La question de la défense commune, autrefois taboue, est désormais devenue une priorité. L’adoption de la boussole stratégique en 2022 a établi une feuille de route pour la sécurité et la défense, et a permis le lancement du fonds européen de défense, visant à financer des projets militaires multilatéraux. Les dépenses militaires sont désormais intégrées au budget européen.
Les élections législatives prévues fin février en Allemagne sont particulièrement scrutées. Une grande coalition pourrait affaiblir le fameux frein à l’endettement, ouvrant la voie à une levée des obstacles pour le grand plan d’investissement Draghi / Letta 2024, destiné à renforcer la compétitivité européenne.

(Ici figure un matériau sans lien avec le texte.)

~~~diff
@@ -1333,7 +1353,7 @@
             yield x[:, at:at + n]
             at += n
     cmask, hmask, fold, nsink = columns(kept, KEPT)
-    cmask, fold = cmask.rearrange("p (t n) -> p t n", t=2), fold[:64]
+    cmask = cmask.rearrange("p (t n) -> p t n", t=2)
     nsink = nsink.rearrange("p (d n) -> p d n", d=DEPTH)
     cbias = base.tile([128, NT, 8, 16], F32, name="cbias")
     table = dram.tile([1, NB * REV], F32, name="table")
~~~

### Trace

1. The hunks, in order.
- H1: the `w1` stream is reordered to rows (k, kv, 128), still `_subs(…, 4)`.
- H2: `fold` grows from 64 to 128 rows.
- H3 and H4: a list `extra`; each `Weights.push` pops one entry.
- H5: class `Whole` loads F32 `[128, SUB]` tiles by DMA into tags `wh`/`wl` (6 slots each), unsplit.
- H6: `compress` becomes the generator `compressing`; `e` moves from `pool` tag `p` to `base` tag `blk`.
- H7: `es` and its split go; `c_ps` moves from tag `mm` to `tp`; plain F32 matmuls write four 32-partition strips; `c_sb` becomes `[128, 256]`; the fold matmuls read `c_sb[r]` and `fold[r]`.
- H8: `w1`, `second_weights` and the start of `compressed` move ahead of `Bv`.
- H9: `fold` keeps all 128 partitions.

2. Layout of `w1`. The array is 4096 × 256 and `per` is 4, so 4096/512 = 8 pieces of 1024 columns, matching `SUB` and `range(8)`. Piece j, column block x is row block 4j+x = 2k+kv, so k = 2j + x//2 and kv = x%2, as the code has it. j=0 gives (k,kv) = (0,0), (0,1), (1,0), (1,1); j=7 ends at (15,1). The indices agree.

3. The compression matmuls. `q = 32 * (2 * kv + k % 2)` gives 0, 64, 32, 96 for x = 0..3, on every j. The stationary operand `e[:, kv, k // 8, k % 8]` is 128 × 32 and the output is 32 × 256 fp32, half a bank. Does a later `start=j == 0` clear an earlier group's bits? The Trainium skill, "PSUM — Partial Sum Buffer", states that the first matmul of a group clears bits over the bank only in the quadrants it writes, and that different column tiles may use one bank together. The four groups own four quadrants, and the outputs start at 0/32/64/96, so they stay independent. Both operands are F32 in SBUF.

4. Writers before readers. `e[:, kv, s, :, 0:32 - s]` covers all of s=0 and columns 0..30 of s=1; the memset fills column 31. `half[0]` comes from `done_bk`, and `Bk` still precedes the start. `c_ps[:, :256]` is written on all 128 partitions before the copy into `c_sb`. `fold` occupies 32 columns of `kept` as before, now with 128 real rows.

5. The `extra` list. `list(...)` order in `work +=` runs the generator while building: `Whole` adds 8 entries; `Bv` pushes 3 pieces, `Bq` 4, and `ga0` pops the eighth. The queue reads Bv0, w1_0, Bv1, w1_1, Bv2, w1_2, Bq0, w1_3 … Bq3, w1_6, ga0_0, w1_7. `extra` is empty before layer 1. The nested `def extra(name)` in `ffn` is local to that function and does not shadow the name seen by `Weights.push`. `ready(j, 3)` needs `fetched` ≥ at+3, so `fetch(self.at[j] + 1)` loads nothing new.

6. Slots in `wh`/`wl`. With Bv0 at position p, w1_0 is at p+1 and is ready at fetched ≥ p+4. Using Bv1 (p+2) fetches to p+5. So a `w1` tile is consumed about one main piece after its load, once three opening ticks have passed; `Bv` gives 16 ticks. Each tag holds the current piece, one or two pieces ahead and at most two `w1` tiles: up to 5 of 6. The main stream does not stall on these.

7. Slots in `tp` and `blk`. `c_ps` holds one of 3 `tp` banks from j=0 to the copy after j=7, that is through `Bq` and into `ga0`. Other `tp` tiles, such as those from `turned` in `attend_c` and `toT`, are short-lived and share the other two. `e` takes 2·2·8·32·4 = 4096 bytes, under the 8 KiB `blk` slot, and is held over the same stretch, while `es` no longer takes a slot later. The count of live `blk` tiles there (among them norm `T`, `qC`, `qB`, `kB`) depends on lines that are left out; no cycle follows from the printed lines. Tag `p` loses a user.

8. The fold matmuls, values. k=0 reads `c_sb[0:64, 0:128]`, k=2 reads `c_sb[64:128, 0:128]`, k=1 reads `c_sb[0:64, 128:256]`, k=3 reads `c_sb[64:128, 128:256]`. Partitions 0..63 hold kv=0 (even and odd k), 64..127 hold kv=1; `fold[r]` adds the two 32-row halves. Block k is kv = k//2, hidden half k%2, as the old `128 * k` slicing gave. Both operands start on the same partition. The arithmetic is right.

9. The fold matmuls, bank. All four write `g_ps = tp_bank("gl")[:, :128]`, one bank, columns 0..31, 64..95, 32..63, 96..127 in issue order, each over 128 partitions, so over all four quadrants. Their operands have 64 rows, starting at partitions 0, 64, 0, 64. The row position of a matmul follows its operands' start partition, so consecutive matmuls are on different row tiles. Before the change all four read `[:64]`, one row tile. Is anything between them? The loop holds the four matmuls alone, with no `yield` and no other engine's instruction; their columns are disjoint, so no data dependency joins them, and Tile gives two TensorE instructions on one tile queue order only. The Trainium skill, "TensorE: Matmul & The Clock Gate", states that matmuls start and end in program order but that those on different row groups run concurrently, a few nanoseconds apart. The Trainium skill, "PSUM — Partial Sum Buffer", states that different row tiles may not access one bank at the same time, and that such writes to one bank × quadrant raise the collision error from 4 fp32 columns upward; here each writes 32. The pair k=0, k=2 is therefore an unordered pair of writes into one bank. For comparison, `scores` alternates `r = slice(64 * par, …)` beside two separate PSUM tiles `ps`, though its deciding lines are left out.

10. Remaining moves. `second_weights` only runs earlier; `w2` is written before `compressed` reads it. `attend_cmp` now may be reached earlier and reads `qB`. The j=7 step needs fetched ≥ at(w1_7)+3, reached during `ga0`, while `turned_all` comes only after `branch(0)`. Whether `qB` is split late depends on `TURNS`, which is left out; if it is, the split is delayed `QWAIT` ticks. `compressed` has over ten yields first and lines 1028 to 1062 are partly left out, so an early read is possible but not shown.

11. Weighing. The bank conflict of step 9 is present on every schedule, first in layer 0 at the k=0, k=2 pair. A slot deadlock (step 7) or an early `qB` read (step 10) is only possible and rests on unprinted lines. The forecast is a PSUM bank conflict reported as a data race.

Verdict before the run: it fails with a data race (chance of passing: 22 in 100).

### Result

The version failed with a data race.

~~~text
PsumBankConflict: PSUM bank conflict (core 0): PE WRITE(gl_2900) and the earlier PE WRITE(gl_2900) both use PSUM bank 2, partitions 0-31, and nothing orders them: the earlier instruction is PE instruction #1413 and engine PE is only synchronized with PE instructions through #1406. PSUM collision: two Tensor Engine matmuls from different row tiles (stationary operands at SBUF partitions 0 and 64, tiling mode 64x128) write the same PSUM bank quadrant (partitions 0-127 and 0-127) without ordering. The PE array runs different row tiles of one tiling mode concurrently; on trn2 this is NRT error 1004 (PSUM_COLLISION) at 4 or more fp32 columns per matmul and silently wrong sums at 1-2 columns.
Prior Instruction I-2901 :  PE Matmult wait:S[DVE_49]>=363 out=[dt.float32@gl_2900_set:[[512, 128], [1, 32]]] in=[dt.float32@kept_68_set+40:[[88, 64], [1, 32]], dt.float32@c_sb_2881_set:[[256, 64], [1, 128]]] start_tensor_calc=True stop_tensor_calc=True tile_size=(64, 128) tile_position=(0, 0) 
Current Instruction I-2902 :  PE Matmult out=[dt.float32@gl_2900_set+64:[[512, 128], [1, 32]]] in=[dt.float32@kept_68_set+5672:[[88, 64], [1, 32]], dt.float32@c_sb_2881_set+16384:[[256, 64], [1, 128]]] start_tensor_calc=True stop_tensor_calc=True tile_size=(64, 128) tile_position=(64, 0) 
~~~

Sous les spotlights à court terme
Les vieux démons nationalistes, eux, n’ont pas totalement disparu. L’Allemagne, par exemple, bloque actuellement l’OPA d’Unicredit sur Commerzbank, un geste qui témoigne des réticences profondes envers toute concentration bancaire transnationale. Pourtant, la création d’une véritable union bancaire européenne pourrait permettre la naissance de groupes financiers géants, capables de rivaliser avec les titans américains. Mais pour l’heure, cet idéal reste un mirage.
Dans un autre registre, post-Brexit, l’Union Européenne semble renouer des liens plus sereins avec le Royaume-Uni, notamment en matière de défense. Le gouvernement Starmer, moins réfractaire que ses prédécesseurs, envisage de reconstruire des relations plus solides avec l’UE, au-delà des seules questions militaires. Une dynamique qui pourrait faire évoluer les rapports entre les deux bords de la Manche.
Mais un enjeu majeur reste en suspens: l’énergie. À l’heure actuelle, l’UE n’a toujours pas de politique énergétique commune cohérente. L’Allemagne a démantelé ses centrales nucléaires au moment où d’autres pays renforcent leur engagement dans cette source d’énergie, tandis que les Pays-Bas ont fermé leurs vastes champs de gaz naturel. Lors de la pandémie, l’Europe a certes trouvé un répit grâce aux importations de gaz naturel liquéfié (GNL) américain, mais à quel prix? Aujourd’hui, la dépendance énergétique vis-à-vis des États-Unis a remplacé celle qu’elle entretenait avec la Russie, un renversement préoccupant.
Dans ce contexte, l’Europe semble marcher à reculons. La facture énergétique, en constante hausse, pèse lourdement sur la compétitivité des entreprises européennes. L’UE se trouve à un carrefour critique: jusqu’à quand pourra-t-elle se contenter de solutions temporaires? Un sursaut est-il encore possible pour éviter de se laisser distancer?